Work instructions
Check the entries below and say how many lines include the word "True". No other text is wanted.

[Dataset entries]
+++

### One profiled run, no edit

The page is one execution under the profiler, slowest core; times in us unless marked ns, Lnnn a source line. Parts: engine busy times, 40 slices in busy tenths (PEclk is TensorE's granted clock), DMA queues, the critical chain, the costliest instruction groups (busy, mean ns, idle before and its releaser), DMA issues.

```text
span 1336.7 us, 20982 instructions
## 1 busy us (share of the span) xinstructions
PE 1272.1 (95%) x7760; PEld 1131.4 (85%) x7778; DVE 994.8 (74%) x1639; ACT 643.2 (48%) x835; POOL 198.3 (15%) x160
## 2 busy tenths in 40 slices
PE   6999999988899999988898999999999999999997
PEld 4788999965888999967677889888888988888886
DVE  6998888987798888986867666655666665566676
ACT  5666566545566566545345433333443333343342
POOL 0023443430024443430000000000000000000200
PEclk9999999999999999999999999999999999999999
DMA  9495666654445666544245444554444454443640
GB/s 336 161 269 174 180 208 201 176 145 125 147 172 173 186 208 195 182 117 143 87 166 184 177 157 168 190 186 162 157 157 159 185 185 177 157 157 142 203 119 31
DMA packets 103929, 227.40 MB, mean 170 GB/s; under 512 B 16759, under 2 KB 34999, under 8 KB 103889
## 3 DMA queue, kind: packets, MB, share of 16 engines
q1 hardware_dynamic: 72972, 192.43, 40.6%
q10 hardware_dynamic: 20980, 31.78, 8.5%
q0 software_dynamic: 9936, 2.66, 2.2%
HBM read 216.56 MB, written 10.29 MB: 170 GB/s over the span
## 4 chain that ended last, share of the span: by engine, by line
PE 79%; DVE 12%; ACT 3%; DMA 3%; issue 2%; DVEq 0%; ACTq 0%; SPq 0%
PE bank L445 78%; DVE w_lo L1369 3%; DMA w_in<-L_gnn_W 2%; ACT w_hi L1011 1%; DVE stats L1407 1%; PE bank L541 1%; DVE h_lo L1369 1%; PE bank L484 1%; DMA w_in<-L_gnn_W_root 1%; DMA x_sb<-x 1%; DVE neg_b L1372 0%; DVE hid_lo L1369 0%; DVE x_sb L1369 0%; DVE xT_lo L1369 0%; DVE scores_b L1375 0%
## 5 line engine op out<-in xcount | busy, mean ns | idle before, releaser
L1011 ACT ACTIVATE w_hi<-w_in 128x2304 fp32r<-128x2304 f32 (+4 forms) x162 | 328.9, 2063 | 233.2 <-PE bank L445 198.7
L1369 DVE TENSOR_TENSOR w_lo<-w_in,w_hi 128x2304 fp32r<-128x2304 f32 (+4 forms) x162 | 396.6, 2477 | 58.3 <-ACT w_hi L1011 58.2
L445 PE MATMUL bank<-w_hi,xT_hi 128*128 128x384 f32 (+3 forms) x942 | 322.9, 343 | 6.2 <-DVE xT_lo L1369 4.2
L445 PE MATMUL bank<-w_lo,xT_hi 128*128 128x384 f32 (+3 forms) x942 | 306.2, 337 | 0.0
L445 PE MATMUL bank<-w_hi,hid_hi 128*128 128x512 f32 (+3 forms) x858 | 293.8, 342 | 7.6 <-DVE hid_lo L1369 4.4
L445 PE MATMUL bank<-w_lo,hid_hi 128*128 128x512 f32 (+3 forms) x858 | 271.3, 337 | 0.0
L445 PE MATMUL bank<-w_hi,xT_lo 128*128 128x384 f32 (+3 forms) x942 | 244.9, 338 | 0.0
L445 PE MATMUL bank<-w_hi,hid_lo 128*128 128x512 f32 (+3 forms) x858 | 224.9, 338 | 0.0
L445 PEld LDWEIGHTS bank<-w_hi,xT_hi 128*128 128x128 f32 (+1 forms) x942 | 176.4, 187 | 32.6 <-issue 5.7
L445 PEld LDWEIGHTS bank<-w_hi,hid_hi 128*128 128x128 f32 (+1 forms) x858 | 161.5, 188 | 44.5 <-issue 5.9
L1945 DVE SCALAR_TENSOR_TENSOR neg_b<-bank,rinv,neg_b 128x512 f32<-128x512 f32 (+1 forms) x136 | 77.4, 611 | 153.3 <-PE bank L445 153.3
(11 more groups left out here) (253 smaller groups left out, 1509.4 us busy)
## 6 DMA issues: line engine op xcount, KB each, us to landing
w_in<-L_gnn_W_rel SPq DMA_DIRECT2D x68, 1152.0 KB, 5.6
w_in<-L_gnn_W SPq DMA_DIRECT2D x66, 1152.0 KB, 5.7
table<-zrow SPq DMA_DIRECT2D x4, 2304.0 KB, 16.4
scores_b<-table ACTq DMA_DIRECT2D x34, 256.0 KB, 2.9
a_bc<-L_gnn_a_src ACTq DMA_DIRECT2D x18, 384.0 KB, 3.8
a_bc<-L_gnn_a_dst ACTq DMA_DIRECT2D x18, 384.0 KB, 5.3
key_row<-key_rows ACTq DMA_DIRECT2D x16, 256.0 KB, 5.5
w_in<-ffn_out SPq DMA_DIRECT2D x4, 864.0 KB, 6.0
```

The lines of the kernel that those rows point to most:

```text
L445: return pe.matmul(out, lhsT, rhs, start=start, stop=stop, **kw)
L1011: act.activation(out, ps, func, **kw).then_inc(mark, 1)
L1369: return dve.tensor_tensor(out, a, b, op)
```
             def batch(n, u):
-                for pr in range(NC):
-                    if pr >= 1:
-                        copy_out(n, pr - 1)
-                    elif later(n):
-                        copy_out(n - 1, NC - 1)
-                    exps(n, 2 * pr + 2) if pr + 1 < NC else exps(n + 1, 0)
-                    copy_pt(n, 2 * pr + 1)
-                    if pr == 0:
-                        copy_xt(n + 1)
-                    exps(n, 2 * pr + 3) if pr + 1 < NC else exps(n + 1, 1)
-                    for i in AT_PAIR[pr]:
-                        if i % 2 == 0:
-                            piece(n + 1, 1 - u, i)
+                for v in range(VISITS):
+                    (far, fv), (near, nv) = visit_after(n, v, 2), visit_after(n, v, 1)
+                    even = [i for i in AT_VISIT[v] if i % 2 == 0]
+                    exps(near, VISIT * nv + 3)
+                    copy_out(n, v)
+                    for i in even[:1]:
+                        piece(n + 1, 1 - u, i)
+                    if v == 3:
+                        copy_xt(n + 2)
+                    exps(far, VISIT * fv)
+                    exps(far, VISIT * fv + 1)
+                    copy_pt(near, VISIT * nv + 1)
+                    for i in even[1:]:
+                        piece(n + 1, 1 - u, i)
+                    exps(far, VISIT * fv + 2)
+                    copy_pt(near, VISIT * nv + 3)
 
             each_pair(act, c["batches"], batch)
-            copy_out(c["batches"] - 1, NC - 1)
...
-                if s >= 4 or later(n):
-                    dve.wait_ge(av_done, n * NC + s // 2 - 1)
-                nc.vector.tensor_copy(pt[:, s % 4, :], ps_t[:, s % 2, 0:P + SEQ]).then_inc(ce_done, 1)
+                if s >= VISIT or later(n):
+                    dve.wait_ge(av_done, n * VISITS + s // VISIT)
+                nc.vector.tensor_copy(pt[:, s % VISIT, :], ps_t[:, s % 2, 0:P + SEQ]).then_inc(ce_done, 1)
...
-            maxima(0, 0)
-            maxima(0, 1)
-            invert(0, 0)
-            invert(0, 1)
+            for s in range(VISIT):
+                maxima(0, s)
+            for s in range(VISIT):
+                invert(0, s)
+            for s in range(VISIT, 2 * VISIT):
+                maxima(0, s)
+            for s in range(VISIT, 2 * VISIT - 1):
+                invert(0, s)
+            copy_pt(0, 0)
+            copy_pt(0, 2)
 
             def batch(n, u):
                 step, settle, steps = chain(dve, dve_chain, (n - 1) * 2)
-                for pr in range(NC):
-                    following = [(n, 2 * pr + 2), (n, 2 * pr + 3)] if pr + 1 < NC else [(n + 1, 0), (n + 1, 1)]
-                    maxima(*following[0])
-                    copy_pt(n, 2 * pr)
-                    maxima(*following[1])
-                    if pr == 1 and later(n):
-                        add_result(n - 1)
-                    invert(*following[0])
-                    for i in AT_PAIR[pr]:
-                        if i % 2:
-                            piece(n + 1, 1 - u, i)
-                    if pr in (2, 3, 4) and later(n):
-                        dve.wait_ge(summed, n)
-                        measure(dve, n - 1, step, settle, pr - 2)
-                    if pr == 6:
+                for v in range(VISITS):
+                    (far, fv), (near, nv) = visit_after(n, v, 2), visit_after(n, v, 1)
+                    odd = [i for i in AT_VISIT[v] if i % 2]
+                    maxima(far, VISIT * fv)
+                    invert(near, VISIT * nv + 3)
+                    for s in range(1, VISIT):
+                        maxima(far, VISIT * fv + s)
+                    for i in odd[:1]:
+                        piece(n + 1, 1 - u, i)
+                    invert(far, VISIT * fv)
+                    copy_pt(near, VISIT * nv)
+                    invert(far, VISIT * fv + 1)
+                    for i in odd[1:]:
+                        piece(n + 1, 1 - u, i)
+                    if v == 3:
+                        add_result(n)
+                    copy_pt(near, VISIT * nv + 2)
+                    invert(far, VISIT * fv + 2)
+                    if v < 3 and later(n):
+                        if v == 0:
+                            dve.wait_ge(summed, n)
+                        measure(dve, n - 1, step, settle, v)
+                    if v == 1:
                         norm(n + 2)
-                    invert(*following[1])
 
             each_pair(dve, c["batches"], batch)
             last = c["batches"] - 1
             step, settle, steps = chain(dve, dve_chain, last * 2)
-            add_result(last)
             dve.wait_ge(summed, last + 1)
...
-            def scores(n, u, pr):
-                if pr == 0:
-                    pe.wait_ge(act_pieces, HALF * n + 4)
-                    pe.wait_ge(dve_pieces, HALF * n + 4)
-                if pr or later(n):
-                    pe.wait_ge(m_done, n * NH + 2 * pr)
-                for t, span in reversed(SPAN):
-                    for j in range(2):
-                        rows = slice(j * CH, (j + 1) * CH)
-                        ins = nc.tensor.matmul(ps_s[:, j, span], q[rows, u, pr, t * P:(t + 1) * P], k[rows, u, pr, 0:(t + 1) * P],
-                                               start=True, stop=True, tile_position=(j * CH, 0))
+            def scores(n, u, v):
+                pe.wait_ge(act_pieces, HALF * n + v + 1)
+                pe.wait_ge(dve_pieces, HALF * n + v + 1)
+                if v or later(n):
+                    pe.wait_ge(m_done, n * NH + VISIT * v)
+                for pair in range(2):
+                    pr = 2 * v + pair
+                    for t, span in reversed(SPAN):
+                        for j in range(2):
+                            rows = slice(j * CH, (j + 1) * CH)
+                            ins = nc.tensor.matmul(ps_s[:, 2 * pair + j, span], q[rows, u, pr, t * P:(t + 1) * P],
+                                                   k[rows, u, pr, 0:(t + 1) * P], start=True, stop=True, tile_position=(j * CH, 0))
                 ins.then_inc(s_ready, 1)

+++

Answer section
2